Friday, 14 March 2008

Problems with resets

When a user forgets their password on most e-commerce sites, there generally exists a reset function allowing them to reset or create a new passphrase. The question here is, if you require users to have eight characters or more in their password, why would you allow such a common reset function?

The answer is simplicity. We don't want to make things difficult for the customer. This is a valid concern, however, how many customers do we expect to retain if their credentials are compromised.

Some of the more common secret questions include:

  • What type of vehicle was sure first car?
  • What is your favourite colour?
  • What is the name your pet?
  • what is your mother's maiden name?
The issue with these is quite simple. They provide very small key spaces. If we look at these one by one we can see just how small they actually are. First what type of vehicle was your first car can be entered with a key space based on a selection of approximately 30 major manufacturers. In fact, if we know something more about the user this can be narrowed down further but at worst, most of our accounts will yield to the equivalent of a one character password.

Next, how many colours are there? this is a confusing question in a way as we are not looking at how many colours actually exist but how many common names of colours exist. The fact that your computer displays 16 million or more colours is irrelevant. Ask yourself how many of those can you action in name. In fact, there are seven main colours that people are likely to choose out of a possible choice (dependent on their vocabulary) of between 20 and 100. By selecting a "key space" of 20 we would account for at least 95% of the population. After all do any all the accounts on a system just the majority of them.

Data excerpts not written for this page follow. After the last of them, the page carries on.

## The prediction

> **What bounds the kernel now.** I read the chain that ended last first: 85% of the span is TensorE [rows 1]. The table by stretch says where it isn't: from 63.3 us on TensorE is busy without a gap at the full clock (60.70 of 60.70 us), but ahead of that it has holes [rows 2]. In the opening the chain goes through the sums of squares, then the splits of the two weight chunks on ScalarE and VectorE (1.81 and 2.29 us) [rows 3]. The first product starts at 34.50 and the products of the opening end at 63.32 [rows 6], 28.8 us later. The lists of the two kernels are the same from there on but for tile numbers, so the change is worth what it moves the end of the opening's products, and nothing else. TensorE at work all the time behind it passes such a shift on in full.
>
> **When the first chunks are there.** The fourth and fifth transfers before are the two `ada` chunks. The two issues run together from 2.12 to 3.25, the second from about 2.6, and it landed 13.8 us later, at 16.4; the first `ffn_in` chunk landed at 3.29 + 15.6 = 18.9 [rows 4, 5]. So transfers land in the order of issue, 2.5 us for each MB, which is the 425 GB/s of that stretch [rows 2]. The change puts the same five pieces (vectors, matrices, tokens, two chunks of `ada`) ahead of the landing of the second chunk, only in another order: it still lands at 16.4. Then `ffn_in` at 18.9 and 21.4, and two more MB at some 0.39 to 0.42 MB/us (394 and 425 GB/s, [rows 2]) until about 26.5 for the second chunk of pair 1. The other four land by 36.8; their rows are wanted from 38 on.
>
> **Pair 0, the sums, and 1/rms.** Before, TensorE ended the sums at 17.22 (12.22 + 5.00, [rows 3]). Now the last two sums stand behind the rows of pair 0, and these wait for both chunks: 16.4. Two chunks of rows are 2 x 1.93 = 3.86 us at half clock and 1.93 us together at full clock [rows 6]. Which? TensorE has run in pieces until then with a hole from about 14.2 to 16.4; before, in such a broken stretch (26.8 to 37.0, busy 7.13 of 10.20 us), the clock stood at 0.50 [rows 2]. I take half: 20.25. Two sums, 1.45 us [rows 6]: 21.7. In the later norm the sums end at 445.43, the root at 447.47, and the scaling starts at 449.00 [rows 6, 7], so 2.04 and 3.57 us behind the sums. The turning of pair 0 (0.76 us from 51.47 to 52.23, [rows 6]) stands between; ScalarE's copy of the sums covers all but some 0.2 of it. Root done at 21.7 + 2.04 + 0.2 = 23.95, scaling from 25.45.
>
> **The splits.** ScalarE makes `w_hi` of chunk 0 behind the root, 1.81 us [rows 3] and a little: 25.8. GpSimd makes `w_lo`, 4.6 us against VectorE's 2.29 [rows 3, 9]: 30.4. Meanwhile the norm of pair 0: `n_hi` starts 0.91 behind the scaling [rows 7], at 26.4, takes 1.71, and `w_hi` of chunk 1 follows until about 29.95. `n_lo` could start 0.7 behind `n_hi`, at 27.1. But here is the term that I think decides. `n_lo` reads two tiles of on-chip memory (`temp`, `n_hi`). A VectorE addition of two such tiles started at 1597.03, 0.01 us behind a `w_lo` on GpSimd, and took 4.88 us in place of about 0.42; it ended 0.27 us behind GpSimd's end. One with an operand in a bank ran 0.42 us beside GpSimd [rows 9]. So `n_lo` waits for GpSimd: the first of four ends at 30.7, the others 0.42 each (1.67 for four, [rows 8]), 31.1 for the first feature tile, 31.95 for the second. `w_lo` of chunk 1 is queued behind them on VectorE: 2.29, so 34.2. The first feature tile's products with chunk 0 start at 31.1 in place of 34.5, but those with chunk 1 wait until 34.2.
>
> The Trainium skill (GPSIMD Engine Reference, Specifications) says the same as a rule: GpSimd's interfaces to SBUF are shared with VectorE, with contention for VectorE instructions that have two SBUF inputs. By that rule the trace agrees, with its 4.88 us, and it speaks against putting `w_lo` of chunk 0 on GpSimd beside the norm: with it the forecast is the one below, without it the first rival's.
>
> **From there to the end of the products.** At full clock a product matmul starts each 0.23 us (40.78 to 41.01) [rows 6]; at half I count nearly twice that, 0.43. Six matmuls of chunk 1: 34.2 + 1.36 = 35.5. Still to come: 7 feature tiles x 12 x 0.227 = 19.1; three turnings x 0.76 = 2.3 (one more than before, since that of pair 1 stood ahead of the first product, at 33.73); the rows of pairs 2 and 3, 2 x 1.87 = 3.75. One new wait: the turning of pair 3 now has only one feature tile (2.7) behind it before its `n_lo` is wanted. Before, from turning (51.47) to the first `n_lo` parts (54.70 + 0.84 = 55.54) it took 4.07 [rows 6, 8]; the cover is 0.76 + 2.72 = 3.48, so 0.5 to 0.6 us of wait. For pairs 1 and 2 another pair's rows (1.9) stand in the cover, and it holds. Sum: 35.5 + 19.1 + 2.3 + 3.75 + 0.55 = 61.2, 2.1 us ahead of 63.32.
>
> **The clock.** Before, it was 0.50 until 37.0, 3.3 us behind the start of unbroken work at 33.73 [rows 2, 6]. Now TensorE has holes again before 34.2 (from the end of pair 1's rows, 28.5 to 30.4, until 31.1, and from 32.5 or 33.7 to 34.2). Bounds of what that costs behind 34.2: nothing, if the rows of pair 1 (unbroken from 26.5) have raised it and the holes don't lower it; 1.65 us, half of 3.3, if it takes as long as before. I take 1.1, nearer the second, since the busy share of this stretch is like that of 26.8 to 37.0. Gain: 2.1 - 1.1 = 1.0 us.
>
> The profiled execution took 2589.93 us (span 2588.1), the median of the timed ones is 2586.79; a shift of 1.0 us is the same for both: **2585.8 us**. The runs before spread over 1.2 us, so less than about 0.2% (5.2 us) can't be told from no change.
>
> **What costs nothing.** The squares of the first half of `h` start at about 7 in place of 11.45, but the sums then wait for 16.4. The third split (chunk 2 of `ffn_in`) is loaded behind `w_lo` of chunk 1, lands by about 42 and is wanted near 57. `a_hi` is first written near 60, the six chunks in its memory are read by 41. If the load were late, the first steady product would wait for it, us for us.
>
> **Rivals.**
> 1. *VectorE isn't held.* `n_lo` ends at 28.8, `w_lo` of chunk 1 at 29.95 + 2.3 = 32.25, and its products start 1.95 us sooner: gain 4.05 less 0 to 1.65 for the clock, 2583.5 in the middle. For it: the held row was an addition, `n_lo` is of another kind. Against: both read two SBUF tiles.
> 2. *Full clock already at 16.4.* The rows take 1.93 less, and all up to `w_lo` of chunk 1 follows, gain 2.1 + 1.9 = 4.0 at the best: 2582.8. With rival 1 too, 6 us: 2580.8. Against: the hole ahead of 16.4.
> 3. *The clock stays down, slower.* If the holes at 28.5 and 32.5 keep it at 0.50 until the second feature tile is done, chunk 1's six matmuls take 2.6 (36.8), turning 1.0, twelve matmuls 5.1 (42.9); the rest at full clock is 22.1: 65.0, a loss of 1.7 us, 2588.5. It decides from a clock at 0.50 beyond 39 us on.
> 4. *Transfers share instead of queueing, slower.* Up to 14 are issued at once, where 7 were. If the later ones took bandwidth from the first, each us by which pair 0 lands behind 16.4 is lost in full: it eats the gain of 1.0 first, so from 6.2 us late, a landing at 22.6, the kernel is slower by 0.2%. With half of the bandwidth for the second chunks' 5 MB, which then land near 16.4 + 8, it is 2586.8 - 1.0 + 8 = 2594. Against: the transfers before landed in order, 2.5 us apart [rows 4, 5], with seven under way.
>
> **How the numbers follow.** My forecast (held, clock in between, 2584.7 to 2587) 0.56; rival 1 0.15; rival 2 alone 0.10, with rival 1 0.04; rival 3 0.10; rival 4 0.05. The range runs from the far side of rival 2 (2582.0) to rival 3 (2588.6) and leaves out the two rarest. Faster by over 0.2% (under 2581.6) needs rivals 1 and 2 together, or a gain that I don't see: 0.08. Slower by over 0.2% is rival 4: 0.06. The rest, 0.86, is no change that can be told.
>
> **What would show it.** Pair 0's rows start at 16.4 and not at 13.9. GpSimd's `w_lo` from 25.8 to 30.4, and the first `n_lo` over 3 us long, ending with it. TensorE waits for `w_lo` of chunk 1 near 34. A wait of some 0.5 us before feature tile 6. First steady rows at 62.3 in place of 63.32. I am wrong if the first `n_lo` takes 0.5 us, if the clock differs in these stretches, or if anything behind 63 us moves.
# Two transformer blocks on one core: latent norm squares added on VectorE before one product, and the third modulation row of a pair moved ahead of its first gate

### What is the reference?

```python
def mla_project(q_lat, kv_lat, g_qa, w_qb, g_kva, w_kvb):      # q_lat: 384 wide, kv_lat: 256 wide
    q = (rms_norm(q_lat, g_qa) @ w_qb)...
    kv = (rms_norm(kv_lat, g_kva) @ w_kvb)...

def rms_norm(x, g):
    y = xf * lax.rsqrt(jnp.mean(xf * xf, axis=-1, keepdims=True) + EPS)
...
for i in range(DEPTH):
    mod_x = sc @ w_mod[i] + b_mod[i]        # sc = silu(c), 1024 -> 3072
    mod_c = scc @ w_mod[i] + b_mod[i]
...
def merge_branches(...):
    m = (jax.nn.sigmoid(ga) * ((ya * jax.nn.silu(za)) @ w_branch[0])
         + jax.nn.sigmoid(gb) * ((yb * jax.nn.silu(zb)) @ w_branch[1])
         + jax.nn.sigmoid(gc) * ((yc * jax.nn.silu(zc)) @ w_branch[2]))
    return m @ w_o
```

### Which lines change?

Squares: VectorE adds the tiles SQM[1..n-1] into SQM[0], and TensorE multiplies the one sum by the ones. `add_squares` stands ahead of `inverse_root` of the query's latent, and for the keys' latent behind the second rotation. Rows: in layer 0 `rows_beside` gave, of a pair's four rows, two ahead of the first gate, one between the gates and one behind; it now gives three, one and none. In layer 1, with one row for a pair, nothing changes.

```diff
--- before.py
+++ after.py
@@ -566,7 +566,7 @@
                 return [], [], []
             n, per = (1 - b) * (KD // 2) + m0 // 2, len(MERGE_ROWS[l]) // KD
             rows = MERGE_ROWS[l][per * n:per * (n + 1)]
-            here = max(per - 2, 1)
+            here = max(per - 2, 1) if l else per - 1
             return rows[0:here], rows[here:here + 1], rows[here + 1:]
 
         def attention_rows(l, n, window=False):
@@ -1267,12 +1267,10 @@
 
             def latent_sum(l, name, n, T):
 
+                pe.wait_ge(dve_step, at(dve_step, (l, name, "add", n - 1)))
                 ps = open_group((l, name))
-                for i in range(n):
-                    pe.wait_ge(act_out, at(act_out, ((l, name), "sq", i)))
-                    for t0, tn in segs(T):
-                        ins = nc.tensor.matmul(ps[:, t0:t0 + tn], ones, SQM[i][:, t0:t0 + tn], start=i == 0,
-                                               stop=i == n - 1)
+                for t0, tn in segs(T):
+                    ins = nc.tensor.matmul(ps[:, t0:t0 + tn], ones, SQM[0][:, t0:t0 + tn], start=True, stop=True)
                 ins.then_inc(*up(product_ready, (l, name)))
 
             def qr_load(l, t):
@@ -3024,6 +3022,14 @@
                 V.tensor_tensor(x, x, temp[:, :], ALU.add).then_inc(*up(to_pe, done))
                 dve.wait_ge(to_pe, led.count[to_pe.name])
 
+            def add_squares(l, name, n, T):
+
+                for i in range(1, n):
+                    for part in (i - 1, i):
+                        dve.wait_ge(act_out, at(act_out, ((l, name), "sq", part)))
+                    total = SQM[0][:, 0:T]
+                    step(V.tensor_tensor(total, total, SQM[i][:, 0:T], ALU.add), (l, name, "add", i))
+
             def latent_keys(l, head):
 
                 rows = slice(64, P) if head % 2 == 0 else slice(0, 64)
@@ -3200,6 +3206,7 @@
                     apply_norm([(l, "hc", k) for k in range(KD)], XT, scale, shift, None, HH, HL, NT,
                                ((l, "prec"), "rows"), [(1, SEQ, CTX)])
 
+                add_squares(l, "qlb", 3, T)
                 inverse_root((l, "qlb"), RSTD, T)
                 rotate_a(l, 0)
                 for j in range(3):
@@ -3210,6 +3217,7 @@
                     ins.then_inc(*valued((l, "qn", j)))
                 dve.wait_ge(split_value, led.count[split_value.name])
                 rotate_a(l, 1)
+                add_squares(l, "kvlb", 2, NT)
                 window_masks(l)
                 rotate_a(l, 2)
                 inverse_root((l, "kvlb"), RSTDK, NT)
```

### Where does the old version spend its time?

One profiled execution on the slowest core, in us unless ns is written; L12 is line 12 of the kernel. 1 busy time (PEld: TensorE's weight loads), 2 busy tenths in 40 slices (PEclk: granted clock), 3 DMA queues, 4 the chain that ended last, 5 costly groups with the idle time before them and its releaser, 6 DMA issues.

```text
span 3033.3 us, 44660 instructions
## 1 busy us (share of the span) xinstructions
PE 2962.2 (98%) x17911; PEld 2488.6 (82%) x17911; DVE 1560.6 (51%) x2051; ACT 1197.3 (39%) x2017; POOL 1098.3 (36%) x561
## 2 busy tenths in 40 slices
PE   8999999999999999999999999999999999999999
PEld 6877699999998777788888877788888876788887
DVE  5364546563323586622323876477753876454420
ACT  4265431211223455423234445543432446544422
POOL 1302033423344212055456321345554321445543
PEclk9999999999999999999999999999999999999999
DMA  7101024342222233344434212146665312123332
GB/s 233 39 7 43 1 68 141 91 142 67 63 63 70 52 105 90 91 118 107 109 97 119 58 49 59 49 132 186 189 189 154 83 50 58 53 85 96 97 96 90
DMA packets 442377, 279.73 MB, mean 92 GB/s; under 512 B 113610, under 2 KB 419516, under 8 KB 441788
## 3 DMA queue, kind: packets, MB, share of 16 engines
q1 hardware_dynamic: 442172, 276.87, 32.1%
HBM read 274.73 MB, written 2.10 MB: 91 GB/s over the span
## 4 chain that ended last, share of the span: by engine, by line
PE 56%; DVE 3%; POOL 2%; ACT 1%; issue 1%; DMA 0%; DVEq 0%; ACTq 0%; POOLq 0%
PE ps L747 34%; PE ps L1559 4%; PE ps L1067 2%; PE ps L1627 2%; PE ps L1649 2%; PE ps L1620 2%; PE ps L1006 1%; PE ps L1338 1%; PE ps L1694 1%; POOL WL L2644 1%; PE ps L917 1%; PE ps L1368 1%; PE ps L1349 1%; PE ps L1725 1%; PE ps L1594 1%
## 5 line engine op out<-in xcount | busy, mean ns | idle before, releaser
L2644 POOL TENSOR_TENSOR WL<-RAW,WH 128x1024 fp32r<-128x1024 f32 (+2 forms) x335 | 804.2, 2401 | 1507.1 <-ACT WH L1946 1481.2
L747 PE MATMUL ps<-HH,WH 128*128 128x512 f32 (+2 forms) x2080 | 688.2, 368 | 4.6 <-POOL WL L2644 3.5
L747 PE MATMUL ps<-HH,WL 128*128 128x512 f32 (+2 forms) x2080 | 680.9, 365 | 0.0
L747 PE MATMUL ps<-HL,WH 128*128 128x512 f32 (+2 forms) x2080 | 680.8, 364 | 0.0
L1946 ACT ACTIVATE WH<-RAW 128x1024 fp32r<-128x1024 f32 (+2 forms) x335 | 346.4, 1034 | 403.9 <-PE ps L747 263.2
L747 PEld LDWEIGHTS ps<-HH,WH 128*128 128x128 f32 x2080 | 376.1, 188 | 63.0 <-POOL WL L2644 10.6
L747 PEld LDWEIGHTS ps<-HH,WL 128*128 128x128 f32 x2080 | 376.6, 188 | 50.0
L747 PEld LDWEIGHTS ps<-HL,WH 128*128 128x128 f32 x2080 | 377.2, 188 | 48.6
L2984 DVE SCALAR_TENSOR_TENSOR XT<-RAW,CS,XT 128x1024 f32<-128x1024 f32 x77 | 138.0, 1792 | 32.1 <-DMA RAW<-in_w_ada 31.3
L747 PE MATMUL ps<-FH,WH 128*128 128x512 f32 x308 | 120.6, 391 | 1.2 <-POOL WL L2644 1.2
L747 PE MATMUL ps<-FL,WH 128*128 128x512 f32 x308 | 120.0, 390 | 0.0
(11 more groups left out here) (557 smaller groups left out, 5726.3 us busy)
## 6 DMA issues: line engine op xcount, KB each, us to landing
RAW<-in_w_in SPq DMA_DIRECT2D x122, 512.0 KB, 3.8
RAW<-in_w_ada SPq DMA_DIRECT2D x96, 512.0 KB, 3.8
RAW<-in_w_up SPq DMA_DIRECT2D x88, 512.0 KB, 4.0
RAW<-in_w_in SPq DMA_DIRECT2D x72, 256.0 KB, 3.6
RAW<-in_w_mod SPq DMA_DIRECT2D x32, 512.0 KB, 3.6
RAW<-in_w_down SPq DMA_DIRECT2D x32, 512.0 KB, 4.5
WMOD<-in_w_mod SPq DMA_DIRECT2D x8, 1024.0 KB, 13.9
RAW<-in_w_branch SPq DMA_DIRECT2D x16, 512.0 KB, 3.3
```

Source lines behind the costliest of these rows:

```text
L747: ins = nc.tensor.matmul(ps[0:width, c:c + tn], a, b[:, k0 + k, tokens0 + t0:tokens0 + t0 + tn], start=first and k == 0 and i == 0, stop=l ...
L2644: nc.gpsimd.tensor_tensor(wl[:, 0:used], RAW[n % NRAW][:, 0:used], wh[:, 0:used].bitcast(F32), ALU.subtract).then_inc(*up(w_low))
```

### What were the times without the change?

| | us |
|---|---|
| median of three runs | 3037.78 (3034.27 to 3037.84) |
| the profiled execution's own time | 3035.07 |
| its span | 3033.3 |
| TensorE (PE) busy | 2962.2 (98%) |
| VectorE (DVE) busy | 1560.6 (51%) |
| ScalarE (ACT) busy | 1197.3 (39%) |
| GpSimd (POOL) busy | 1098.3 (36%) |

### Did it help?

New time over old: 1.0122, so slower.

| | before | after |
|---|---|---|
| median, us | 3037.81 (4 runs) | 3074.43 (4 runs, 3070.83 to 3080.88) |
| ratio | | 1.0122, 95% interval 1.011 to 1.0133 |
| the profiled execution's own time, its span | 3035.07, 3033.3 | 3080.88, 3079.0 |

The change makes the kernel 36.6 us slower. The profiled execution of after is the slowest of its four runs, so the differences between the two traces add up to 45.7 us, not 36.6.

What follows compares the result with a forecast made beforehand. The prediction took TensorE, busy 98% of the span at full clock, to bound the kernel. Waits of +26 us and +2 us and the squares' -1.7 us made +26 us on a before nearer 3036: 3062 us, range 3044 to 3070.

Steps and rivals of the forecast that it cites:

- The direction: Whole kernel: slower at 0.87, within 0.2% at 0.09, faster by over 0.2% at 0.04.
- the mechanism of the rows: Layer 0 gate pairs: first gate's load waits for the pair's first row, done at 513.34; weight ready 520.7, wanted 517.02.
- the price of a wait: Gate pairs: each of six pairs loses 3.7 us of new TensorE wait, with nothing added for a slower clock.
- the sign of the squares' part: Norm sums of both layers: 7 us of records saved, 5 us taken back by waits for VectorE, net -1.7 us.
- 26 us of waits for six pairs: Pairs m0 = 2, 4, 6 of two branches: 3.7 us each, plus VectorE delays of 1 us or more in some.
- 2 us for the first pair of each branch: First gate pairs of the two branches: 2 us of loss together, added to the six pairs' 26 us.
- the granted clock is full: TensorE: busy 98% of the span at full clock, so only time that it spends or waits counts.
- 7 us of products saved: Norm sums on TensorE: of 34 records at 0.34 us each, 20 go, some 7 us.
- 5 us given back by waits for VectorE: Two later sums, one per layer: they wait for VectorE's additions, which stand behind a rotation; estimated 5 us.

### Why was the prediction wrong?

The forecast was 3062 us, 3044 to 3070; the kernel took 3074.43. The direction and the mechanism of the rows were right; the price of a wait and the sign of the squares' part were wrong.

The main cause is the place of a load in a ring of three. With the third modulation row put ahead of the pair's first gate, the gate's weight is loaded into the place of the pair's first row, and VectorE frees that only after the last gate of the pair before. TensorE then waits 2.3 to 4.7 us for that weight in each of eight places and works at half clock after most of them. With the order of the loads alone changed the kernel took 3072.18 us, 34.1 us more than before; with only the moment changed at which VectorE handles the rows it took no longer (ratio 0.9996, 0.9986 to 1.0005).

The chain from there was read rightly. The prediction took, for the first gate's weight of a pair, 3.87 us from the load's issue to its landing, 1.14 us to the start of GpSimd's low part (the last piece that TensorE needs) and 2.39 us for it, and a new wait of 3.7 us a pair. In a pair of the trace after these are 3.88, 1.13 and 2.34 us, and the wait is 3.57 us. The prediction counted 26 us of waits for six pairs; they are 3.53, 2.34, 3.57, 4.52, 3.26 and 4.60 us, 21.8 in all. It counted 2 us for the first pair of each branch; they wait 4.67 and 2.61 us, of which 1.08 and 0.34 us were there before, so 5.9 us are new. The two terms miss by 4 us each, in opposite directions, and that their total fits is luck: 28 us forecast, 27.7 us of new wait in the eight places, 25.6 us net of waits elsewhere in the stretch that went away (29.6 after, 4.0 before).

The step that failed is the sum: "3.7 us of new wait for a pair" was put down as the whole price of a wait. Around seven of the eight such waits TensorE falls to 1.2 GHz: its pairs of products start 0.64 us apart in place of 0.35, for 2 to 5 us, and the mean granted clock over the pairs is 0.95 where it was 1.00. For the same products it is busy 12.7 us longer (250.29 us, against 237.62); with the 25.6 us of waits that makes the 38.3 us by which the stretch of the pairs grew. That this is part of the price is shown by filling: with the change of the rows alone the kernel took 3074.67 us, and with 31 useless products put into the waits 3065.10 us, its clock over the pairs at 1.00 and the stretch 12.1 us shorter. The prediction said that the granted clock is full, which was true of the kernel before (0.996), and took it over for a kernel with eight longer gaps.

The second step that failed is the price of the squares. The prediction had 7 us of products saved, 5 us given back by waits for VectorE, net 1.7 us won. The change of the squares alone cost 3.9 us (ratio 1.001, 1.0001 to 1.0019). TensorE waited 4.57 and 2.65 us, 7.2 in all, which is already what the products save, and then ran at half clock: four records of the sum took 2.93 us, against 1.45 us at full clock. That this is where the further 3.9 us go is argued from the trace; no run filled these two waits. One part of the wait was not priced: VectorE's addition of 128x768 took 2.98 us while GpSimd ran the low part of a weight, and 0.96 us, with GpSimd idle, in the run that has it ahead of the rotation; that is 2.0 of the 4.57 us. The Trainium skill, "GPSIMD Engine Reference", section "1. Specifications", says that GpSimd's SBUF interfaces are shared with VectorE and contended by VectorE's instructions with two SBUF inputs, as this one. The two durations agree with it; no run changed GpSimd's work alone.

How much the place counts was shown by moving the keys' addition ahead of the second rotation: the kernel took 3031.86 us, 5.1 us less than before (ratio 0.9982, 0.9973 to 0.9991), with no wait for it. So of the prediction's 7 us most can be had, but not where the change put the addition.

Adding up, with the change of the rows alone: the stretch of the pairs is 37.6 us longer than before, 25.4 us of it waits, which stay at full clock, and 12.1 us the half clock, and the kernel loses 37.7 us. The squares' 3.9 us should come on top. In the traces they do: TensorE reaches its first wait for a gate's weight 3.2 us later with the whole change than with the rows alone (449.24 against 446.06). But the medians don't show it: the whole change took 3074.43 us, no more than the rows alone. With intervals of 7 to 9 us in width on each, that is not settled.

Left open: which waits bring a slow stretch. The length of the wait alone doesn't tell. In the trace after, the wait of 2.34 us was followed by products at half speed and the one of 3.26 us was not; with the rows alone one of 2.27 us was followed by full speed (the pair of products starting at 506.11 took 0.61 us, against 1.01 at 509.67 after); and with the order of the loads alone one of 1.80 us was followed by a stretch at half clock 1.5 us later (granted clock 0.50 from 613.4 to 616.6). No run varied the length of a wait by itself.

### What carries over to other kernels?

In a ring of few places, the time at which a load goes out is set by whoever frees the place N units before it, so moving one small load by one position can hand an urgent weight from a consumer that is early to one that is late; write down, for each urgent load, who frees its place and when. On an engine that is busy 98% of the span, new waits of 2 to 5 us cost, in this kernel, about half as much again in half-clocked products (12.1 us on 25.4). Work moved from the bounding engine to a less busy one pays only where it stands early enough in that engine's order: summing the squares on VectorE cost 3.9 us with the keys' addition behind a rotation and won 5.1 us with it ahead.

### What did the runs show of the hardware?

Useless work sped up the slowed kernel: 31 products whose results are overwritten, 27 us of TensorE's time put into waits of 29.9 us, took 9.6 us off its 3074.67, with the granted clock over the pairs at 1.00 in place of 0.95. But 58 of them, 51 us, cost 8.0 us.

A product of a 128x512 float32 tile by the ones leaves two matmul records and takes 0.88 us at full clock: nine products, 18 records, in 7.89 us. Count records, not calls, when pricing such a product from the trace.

The name of your pet is another common question that has a simple answer. The majority of people used the same names for their pets and on top of this they are generally easy to discover as they may be blogged, stored on social networking or otherwise easily available. Our key space would be expected to be in the order of between 20 and 30 names to cover about 90% of the population.

the last secret is a little bit more difficult, excepting of course if your mother had Smith, Jones or Wright as a last name for instance. In this case the secret name space is larger, however, it is still simple to compromise. It is generally not that difficult to find out someone's mother's maiden name. The increasing use of genealogy networks, blogging and other means make targeted attacks extremely simple.

When setting secret questions, it is essential that multiple questions are selected. Have the client create three or four secret question and answer combinations. Randomly assign two of these at the time of reset. Rather than a simple recovery from a single short question, as least adds an element of randomness and makes it more difficult to compromise.

Even taking into account a random selection of 4 questions, our key space is still only in the order of 200k characters (most of which are dictionary words). We're still only looking at something simple but least it is a marked improvement on the single question and 1 in 20 guessing exercise.